I started to say that we’d gotten off lucky, but something in Top’s face stopped me.
“What—?” I asked.
“Joey,” he said. “He pushed Khalid out the door, but he caught his foot on a throw rug and went down. He got up, but he was one step too late.”
Joey Goldschein had been the only one of my team left inside when everything went to hell. He was six months back from his second tour in Afghanistan. He deserved a longer life.
That was our first encounter with the Seven Kings.

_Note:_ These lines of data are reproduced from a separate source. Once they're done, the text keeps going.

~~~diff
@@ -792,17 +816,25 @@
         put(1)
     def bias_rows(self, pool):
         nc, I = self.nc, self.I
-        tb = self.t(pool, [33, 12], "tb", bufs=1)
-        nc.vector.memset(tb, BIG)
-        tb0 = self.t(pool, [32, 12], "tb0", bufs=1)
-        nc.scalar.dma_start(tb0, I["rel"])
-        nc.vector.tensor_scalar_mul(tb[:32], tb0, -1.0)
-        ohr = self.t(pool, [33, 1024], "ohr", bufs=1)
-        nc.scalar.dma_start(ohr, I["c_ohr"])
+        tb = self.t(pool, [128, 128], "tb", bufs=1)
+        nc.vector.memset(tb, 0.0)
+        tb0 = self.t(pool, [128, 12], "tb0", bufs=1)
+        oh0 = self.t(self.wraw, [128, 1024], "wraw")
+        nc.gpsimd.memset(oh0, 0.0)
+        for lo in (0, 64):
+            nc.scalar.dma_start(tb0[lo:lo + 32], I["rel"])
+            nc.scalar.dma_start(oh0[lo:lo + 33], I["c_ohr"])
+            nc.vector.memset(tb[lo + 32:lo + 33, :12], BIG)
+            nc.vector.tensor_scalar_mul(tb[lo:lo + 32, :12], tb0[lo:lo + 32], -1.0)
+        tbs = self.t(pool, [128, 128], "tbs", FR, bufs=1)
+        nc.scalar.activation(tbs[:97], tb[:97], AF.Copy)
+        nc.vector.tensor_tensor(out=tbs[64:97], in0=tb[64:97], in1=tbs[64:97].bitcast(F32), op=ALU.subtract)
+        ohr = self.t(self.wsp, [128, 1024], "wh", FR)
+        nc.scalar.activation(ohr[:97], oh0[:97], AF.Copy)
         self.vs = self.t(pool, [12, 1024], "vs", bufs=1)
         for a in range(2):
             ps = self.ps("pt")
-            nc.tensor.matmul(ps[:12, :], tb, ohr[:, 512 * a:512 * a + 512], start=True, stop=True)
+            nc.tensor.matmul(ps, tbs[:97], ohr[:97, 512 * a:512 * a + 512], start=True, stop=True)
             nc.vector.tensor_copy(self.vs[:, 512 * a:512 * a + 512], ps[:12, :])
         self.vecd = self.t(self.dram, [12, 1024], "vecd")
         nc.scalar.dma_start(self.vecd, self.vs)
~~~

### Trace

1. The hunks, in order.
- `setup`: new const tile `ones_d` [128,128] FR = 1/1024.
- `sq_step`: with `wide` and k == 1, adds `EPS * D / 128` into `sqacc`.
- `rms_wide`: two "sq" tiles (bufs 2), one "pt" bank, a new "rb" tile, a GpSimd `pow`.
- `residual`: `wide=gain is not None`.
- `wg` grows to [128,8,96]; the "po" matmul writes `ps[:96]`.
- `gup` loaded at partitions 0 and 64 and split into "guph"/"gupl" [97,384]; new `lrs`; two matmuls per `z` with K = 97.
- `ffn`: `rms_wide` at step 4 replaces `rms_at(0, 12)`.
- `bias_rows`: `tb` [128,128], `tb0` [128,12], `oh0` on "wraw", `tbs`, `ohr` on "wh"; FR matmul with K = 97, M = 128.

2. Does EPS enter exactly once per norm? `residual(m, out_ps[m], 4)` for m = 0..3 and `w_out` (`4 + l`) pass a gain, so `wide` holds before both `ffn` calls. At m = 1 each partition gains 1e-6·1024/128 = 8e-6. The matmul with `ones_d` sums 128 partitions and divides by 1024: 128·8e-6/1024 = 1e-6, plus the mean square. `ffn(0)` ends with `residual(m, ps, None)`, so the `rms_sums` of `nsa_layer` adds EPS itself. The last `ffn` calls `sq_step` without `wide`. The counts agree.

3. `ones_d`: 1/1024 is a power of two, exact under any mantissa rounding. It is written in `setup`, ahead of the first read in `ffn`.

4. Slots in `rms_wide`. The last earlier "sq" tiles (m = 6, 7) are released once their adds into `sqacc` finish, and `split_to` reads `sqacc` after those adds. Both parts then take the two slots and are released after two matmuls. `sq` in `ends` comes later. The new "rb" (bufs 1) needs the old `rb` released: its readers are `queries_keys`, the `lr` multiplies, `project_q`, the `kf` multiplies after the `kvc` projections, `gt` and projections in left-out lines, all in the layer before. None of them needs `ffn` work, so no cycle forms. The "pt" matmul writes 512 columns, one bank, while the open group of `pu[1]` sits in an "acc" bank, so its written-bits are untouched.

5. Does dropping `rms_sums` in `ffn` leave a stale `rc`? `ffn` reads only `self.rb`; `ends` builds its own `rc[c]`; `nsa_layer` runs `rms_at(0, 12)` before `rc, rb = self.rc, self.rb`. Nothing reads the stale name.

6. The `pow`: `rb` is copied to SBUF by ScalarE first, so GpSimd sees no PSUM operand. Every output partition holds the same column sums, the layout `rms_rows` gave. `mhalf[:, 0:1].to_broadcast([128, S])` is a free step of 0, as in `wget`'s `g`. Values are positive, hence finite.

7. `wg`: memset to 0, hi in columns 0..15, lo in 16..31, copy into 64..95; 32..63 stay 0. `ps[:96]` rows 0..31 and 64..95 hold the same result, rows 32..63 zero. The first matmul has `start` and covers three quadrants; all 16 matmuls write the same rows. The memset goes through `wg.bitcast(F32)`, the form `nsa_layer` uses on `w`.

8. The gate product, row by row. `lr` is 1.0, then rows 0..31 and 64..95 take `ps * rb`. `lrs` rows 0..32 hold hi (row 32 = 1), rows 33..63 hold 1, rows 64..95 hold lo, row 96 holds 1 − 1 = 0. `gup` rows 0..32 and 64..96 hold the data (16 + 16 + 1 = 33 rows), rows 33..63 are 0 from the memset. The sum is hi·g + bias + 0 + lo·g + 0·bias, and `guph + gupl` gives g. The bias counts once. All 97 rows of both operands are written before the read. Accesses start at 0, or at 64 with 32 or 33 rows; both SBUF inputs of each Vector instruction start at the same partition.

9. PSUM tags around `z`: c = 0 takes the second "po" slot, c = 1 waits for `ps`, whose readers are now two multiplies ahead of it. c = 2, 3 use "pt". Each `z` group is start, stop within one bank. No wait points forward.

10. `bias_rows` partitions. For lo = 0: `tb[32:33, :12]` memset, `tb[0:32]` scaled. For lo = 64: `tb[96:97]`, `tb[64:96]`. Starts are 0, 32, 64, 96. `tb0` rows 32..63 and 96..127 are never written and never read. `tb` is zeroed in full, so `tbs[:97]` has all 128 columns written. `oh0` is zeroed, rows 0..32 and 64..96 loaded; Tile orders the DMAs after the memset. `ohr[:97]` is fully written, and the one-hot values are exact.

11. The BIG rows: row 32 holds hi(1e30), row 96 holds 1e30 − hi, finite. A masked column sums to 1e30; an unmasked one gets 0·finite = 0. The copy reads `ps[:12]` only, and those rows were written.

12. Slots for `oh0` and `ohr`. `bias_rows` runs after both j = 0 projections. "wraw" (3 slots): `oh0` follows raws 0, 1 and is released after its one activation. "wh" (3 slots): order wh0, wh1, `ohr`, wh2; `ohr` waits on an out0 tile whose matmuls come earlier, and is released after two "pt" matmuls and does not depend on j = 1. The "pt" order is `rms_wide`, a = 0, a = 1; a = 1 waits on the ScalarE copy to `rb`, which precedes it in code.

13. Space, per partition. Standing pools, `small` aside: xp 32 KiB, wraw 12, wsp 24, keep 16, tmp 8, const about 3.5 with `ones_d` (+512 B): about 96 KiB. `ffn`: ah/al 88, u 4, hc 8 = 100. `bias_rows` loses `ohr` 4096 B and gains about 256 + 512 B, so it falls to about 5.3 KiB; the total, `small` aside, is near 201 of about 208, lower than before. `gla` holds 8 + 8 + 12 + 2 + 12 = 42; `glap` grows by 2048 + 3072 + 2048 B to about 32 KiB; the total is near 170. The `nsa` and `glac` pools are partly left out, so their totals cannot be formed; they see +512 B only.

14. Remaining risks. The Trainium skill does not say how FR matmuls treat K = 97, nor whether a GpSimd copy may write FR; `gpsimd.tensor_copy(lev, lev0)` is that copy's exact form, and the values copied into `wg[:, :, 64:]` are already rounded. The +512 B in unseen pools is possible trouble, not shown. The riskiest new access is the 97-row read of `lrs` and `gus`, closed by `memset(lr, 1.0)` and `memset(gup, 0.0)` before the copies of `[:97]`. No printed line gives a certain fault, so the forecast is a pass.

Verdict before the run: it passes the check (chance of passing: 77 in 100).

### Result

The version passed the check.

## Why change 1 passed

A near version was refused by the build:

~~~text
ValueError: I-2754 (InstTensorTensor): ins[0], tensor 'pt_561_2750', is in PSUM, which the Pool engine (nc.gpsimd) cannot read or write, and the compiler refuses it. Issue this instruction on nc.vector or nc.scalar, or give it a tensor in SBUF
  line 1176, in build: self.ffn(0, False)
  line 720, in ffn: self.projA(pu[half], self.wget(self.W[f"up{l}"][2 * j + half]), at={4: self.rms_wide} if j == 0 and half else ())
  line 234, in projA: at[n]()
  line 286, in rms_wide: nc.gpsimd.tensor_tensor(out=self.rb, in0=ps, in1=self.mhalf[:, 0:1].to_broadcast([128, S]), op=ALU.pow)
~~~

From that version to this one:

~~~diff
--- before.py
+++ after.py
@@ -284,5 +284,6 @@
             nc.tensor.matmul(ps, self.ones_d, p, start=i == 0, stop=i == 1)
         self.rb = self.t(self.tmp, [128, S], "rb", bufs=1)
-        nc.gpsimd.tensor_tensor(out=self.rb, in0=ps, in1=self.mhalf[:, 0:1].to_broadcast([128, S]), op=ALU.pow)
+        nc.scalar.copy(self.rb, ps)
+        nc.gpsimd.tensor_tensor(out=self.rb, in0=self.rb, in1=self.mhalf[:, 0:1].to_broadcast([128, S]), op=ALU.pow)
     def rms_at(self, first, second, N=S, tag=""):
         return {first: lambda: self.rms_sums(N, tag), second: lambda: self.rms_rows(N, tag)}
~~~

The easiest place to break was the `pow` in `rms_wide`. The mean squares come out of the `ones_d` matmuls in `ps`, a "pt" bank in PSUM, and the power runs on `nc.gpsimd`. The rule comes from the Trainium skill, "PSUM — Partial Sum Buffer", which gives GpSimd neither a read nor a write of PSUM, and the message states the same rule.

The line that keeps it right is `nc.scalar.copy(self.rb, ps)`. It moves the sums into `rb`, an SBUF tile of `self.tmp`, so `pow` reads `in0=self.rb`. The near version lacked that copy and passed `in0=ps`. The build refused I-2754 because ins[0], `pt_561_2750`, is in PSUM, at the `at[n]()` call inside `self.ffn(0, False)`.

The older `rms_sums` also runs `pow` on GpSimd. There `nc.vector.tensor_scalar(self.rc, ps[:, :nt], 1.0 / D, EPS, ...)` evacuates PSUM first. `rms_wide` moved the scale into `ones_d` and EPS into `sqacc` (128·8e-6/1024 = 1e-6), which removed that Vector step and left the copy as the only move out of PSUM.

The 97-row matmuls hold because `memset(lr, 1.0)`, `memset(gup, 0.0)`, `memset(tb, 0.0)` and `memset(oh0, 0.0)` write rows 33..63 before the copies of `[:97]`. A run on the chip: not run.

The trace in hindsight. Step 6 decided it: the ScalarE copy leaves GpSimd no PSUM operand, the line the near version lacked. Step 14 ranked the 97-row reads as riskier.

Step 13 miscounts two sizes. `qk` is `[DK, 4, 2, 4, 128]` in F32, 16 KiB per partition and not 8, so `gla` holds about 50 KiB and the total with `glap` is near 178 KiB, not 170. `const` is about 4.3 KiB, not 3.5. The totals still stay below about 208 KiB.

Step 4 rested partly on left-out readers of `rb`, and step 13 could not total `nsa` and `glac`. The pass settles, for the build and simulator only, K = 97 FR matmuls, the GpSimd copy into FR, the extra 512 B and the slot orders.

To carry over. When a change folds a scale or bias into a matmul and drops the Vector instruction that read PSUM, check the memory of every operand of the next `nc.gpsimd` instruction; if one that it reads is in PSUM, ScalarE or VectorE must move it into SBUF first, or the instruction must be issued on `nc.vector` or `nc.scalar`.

AFTER THAT, DEEP Throat came to Church with dribs and drabs of intel. My part in the Seven Kings affair slowly evaporated as I became involved in several unrelated cases. Other DMS teams worked on it, and it’s both sad and frightening to say that there are always multiple threats chewing at the fabric of our society. Vultures and predators, sharks and parasites, bent on destroying us in order to satisfy their own political agendas. I don’t say that they do this to satisfy their religious agendas, because I’m either idealistic enough or cynical enough to believe that religion is deliberately misused as a label for greedy sons of bitches whose real objective is wealth and power. Sure, the freedom fighter in the trenches may think that God wants him to strap C4 to his chest and walk into a post office, but until the so-called religious leaders do that themselves I think it’s a scam. And they’re scamming their own loyal followers as much as they’re scamming the rest of the world. I think this was true during the Crusades and it’s true now in the Middle East. I seldom trust the guys at the top.